• _Entries supplied_:
»»

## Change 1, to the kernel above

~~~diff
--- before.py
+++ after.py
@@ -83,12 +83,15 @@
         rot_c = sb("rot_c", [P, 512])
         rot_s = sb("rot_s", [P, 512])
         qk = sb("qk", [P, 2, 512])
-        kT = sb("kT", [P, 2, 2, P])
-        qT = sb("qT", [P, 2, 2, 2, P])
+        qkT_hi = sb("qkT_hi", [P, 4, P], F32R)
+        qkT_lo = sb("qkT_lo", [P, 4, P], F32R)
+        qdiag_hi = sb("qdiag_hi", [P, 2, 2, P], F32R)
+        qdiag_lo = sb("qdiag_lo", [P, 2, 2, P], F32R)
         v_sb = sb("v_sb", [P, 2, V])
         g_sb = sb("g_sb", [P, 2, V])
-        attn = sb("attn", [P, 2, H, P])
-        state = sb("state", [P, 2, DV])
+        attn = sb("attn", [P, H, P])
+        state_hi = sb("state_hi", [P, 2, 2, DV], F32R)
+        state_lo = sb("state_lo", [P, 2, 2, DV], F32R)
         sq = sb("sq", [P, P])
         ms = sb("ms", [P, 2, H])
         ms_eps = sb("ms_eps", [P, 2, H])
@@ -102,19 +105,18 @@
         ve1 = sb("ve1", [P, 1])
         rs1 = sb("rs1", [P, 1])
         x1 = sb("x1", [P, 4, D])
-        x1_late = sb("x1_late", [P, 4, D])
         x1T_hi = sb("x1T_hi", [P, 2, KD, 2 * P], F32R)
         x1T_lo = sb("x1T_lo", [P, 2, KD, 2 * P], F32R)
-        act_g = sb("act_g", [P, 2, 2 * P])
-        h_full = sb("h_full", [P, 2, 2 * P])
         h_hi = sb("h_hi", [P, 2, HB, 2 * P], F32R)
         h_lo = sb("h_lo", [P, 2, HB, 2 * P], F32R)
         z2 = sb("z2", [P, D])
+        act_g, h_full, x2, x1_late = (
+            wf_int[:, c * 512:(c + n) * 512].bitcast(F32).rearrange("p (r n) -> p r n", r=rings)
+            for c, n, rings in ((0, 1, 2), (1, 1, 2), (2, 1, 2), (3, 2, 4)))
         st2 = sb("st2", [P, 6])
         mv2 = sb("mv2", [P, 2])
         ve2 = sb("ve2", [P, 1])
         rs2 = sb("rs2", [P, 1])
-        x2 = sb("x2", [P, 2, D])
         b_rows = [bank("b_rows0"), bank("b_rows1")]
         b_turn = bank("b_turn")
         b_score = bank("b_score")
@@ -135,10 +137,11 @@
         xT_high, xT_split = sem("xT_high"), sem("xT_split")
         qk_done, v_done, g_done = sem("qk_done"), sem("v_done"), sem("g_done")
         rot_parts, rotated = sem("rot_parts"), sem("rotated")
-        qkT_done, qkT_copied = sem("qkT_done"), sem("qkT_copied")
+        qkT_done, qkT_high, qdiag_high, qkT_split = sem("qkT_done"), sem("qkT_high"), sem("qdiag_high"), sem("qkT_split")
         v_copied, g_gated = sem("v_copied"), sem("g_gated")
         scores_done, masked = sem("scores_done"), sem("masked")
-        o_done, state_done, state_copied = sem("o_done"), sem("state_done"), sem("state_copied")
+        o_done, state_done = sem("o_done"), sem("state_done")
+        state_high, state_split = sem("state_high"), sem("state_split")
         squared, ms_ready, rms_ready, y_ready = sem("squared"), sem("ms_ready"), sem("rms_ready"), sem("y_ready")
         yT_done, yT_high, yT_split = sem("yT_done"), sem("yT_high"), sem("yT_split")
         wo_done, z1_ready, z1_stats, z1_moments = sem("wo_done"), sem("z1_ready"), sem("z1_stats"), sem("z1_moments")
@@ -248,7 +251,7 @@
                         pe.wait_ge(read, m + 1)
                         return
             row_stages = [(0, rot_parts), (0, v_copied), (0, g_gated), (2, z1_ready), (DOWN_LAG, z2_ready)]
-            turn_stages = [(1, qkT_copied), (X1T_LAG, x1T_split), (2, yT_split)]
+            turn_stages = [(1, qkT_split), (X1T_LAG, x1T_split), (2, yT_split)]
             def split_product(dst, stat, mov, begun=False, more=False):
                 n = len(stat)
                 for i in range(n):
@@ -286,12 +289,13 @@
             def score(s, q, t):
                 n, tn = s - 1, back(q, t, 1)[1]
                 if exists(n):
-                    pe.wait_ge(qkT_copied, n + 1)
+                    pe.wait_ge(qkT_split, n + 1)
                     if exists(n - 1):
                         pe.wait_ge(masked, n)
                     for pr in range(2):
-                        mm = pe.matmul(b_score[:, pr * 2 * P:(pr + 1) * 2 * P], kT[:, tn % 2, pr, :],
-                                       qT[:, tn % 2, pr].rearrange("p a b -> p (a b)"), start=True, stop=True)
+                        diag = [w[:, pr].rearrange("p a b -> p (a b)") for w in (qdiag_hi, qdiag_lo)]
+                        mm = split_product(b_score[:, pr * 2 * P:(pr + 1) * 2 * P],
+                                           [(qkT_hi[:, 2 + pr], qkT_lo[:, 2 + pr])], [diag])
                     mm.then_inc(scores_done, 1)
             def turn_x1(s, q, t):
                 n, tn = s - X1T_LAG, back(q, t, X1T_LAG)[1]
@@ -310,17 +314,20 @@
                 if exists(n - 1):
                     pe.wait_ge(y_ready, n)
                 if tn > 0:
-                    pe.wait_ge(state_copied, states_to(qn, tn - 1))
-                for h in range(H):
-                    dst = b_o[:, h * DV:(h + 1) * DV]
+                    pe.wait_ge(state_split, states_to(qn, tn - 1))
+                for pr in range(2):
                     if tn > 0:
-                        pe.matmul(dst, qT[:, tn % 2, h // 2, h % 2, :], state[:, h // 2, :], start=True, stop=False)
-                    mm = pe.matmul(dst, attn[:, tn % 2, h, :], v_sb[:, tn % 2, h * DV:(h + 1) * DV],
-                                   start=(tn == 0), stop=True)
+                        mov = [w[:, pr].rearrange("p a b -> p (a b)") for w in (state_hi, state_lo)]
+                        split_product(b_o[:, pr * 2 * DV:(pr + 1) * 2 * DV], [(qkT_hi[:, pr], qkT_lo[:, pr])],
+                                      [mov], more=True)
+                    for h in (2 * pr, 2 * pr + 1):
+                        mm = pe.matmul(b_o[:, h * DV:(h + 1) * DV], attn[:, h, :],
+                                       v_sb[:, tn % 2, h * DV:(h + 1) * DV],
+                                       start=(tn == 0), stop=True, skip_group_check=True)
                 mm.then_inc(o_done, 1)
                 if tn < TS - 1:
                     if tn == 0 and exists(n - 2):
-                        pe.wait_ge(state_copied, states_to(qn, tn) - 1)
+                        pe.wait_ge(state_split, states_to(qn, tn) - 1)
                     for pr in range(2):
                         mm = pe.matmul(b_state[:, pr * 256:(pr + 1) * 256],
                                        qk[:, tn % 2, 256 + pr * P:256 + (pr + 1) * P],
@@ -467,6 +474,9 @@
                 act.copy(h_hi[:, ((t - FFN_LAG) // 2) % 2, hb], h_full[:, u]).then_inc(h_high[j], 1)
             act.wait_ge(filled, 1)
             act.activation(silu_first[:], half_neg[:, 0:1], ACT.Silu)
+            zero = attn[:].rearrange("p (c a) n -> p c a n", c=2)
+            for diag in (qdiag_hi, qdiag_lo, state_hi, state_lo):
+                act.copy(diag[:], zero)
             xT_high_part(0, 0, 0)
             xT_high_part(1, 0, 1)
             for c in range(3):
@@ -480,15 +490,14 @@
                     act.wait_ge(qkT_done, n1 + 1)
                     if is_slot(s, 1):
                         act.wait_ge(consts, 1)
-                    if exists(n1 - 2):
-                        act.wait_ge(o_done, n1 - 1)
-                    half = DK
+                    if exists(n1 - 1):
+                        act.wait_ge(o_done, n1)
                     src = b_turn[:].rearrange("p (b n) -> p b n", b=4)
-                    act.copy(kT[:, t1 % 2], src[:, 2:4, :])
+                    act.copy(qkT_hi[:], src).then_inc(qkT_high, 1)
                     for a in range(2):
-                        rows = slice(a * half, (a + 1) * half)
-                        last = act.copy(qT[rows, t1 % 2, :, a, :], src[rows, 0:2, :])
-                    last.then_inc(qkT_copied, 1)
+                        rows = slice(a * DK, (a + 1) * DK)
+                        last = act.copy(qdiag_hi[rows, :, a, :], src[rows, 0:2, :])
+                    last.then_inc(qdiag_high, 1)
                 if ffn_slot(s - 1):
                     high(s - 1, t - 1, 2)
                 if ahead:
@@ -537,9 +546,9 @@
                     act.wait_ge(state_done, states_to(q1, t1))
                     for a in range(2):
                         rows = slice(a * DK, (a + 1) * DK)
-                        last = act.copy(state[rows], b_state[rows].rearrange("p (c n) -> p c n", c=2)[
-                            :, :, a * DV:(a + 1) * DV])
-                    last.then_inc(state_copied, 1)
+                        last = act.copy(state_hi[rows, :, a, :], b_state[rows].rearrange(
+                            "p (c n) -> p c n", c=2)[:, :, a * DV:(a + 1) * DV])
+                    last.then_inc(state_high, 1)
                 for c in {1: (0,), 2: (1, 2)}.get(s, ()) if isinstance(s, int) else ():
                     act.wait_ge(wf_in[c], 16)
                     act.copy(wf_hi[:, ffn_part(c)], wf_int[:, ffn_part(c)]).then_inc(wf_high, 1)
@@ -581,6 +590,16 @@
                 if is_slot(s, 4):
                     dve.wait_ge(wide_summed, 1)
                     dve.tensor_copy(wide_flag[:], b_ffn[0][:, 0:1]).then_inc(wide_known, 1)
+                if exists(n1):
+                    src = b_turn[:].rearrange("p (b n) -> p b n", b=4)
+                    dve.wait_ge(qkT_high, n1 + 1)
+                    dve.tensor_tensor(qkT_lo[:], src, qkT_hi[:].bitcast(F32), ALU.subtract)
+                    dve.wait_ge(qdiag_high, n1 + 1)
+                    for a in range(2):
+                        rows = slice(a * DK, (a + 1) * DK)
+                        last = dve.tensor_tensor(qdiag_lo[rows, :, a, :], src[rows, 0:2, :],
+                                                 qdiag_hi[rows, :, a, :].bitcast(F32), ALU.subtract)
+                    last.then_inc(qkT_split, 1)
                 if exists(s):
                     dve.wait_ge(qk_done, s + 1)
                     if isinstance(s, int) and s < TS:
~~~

««

• _What you have to do_:
Repeat exactly the lines above, starting with the first line of the records and finishing with the line holding "h_full, x2, x1_late". Add no other line.

• _Exercise solution_:
## Change 1, to the kernel above

~~~diff
--- before.py
+++ after.py
@@ -83,12 +83,15 @@
         rot_c = sb("rot_c", [P, 512])
         rot_s = sb("rot_s", [P, 512])
         qk = sb("qk", [P, 2, 512])
-        kT = sb("kT", [P, 2, 2, P])
-        qT = sb("qT", [P, 2, 2, 2, P])
+        qkT_hi = sb("qkT_hi", [P, 4, P], F32R)
+        qkT_lo = sb("qkT_lo", [P, 4, P], F32R)
+        qdiag_hi = sb("qdiag_hi", [P, 2, 2, P], F32R)
+        qdiag_lo = sb("qdiag_lo", [P, 2, 2, P], F32R)
         v_sb = sb("v_sb", [P, 2, V])
         g_sb = sb("g_sb", [P, 2, V])
-        attn = sb("attn", [P, 2, H, P])
-        state = sb("state", [P, 2, DV])
+        attn = sb("attn", [P, H, P])
+        state_hi = sb("state_hi", [P, 2, 2, DV], F32R)
+        state_lo = sb("state_lo", [P, 2, 2, DV], F32R)
         sq = sb("sq", [P, P])
         ms = sb("ms", [P, 2, H])
         ms_eps = sb("ms_eps", [P, 2, H])
@@ -102,19 +105,18 @@
         ve1 = sb("ve1", [P, 1])
         rs1 = sb("rs1", [P, 1])
         x1 = sb("x1", [P, 4, D])
-        x1_late = sb("x1_late", [P, 4, D])
         x1T_hi = sb("x1T_hi", [P, 2, KD, 2 * P], F32R)
         x1T_lo = sb("x1T_lo", [P, 2, KD, 2 * P], F32R)
-        act_g = sb("act_g", [P, 2, 2 * P])
-        h_full = sb("h_full", [P, 2, 2 * P])
         h_hi = sb("h_hi", [P, 2, HB, 2 * P], F32R)
         h_lo = sb("h_lo", [P, 2, HB, 2 * P], F32R)
         z2 = sb("z2", [P, D])
+        act_g, h_full, x2, x1_late = (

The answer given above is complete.